The ring Sarkozy gave Bruni is a heart-shaped pink diamond “Cupidon” ring by Dior fine jewellery designer Victoire de Castellane.
“Coloured, or fancy diamonds as they are properly called, are indeed the hot thing in gemstones,” says Duncan Parker, vice-president at Harold Weinstein Associates in Toronto, which provides grading for diamonds. “We’re probably seeing five to 10 times as many coloured diamonds coming through the lab as we may have seen five years ago.”

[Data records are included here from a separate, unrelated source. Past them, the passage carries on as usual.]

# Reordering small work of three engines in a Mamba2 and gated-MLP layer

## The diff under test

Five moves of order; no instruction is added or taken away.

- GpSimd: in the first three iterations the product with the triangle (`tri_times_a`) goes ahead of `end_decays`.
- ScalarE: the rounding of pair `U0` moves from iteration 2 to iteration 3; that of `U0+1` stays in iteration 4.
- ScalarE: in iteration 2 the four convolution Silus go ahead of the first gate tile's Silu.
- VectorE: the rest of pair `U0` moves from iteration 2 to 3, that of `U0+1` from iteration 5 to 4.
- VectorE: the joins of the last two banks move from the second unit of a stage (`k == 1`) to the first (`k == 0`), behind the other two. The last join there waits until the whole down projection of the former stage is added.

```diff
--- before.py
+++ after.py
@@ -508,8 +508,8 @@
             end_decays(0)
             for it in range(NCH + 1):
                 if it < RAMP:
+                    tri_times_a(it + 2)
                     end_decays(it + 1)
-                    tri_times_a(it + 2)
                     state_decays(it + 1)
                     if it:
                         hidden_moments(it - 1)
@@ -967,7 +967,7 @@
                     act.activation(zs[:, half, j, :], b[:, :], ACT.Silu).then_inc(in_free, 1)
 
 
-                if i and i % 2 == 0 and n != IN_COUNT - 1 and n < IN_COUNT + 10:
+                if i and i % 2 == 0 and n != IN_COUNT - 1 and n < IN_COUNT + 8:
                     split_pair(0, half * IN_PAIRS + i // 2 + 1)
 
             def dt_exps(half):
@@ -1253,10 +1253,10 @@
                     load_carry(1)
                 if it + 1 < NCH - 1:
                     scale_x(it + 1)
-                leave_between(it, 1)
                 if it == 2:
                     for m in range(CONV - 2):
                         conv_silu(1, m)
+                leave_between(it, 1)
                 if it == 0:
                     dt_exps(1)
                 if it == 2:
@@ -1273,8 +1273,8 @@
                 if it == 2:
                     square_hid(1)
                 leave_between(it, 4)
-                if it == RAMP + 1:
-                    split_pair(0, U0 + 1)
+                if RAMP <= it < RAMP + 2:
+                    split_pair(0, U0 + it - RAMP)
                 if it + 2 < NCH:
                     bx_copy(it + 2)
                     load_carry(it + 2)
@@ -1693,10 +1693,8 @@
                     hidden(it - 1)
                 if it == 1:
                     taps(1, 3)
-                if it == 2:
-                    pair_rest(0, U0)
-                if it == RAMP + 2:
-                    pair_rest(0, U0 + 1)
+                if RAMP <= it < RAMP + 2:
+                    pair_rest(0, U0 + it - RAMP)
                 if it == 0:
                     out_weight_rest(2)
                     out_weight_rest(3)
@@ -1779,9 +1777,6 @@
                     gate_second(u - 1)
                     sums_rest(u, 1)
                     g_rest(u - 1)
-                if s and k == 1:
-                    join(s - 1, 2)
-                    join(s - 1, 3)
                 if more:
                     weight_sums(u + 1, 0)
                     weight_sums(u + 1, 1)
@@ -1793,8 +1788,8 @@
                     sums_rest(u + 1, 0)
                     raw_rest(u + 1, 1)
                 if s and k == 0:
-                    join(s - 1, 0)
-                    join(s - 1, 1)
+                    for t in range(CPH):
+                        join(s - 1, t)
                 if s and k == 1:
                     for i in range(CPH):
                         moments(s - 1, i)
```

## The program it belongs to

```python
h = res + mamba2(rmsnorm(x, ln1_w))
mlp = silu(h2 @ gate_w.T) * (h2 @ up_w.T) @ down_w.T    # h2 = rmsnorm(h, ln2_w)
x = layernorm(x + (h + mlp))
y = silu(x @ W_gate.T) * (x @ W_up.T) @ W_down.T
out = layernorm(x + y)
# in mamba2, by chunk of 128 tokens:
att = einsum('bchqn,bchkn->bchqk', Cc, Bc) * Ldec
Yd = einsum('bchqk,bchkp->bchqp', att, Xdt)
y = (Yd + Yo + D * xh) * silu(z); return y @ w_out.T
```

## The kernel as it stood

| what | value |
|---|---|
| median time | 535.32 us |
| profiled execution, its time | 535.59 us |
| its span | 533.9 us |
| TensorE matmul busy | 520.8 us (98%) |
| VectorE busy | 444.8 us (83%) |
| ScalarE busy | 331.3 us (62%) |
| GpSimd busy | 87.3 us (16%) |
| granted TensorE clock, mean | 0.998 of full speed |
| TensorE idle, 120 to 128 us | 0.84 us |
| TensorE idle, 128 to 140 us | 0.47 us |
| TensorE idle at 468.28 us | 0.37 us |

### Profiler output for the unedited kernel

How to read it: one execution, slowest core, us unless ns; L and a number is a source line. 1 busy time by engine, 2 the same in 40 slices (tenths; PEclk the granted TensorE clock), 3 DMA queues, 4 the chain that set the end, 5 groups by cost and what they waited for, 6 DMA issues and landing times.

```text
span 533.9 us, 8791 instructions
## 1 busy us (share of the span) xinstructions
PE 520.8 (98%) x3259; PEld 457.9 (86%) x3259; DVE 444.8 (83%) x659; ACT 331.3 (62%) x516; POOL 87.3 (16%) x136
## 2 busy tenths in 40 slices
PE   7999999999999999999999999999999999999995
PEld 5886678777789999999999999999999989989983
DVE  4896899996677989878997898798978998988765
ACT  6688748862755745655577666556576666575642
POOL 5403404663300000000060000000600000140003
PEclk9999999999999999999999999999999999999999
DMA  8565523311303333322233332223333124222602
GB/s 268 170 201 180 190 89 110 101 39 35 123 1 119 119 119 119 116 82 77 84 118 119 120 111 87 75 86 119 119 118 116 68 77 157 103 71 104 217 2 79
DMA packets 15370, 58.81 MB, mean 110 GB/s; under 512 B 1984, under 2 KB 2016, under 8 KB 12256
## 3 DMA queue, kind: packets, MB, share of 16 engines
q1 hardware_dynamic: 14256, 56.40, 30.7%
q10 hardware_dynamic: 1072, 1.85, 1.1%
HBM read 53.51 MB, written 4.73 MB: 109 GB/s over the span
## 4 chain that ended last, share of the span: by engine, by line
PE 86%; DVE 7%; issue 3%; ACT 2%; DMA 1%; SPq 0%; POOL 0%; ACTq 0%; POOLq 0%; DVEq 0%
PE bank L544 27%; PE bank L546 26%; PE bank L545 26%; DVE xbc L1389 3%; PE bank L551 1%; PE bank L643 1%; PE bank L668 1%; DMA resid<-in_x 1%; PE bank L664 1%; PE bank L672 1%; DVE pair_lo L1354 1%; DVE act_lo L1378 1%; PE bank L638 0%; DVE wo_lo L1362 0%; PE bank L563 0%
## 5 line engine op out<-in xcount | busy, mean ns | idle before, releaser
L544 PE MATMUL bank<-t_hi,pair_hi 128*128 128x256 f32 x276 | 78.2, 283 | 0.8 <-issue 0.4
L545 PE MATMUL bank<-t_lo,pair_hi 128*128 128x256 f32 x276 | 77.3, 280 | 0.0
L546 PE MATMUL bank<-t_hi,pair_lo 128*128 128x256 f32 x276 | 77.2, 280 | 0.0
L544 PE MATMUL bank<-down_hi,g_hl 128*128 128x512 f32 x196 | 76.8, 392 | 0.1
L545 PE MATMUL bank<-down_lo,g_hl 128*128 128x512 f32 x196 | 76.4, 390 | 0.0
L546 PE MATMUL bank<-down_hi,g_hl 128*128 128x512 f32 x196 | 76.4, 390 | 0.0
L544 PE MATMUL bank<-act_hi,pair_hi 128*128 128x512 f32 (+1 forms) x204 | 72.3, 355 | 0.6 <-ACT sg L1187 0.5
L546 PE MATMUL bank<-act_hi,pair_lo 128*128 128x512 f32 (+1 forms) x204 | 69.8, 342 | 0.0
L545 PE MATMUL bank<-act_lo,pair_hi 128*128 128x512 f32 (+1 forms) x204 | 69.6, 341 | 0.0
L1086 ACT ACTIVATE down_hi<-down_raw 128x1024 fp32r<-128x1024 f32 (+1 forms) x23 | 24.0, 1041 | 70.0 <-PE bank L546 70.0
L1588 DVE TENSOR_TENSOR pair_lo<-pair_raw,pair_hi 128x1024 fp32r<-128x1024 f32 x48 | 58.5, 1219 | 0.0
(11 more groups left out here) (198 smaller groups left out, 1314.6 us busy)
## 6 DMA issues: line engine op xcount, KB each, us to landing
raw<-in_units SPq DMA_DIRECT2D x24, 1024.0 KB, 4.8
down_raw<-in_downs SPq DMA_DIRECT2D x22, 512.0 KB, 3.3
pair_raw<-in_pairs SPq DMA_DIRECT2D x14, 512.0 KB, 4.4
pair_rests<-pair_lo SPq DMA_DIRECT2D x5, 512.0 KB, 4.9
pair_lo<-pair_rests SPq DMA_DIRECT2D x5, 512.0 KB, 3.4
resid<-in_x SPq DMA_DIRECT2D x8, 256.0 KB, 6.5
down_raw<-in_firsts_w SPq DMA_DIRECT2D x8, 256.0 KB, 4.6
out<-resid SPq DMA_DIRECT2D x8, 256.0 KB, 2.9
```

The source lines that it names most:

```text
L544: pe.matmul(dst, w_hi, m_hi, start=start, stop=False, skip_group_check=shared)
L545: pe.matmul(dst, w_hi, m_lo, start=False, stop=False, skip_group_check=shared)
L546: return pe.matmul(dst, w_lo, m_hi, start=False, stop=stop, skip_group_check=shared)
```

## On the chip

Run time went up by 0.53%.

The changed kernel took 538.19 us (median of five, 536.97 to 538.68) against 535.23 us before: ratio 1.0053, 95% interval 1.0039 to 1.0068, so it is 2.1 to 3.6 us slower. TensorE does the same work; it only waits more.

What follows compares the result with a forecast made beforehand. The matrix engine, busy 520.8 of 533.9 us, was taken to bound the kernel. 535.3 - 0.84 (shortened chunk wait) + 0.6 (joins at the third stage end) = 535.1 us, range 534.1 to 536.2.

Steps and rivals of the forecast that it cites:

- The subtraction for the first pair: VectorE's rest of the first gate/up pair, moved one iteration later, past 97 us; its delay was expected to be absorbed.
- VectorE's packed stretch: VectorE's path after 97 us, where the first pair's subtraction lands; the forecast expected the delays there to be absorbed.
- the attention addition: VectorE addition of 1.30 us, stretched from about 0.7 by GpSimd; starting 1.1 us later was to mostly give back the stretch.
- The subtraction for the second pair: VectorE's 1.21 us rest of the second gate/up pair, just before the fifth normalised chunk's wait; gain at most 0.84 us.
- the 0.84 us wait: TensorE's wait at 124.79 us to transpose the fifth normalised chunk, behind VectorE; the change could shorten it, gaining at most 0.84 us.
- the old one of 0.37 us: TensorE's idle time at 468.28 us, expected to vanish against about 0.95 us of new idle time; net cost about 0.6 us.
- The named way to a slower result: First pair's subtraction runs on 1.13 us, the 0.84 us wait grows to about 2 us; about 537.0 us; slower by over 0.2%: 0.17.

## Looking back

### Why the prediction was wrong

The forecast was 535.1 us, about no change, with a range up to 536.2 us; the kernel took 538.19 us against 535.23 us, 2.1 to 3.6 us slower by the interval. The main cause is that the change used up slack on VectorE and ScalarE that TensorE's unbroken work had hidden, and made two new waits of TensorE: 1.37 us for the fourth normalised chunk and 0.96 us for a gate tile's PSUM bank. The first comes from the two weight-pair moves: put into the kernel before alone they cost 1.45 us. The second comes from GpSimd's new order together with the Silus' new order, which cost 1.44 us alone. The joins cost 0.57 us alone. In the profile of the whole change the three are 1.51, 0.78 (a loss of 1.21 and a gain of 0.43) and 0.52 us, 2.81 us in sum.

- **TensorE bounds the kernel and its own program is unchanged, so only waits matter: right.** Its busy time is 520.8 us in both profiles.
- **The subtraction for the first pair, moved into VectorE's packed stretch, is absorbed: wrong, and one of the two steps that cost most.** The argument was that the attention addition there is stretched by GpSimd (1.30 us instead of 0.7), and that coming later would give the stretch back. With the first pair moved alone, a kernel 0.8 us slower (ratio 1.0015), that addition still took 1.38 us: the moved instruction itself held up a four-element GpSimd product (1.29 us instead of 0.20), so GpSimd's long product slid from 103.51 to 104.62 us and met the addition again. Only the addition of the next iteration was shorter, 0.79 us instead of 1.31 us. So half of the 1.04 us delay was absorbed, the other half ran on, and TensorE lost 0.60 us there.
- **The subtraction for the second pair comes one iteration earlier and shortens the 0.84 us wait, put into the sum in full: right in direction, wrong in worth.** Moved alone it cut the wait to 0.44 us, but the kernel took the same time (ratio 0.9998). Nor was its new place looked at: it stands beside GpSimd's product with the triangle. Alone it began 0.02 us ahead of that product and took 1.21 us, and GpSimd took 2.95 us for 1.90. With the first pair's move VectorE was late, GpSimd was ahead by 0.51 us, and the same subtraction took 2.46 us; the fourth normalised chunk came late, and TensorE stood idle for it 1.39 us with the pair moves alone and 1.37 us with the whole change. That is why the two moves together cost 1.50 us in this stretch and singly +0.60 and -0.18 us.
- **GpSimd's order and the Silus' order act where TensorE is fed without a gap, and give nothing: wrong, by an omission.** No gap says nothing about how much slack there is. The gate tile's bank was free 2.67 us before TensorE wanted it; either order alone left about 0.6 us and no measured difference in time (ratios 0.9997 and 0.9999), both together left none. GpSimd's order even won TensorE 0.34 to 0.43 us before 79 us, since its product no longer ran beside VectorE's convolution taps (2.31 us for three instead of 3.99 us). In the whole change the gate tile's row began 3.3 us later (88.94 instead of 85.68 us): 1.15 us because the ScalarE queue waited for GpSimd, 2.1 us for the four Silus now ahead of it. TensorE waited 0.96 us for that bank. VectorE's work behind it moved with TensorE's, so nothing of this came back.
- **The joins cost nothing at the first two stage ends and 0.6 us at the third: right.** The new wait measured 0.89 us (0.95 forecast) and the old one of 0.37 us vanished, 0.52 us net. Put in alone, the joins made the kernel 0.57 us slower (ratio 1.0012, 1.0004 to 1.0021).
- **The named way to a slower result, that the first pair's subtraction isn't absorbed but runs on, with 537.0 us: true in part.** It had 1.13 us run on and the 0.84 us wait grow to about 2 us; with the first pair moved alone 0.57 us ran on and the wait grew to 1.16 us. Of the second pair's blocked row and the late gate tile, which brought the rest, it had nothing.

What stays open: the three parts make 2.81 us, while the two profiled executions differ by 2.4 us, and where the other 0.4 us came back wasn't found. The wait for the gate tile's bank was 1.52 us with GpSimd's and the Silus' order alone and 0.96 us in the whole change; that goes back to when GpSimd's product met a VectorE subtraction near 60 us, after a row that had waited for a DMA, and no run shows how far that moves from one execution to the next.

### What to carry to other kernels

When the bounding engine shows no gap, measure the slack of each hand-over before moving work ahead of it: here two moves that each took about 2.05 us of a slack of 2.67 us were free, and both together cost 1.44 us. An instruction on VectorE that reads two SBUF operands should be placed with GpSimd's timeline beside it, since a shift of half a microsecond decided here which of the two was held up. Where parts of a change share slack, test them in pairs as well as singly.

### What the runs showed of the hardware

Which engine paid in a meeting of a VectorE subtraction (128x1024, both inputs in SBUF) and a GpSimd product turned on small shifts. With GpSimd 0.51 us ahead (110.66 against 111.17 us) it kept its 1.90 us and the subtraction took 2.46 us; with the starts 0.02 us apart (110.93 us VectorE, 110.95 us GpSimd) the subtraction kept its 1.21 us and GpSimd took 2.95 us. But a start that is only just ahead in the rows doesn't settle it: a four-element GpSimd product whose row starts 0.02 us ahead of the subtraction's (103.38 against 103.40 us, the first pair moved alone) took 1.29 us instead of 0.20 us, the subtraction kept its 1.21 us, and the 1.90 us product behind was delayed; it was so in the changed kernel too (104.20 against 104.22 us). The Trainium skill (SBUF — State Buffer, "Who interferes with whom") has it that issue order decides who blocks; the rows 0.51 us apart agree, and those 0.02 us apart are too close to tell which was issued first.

Last December at an auction in Sotheby’s Hong Kong, a 6.04-carat blue diamond sold at $1.2-million per carat for a total of $8-million, the highest amount paid per carat for a diamond at auction.
Diamonds are rare and coloured diamonds are very rare, “the top of the gem category” says Mr. Parker. “They can be pretty much any colour, but the most rare is red. You hardly ever see that. For the natural pinks, you might find one carat in a thousand. For a certain pinkish/purple, perhaps one in a million.”
After that, the most sought-after are the blues, pinks, purples, greens and yellows. Greys and browns have historically been considered the lesser of the coloured diamonds, but even brown diamonds have become trendy lately.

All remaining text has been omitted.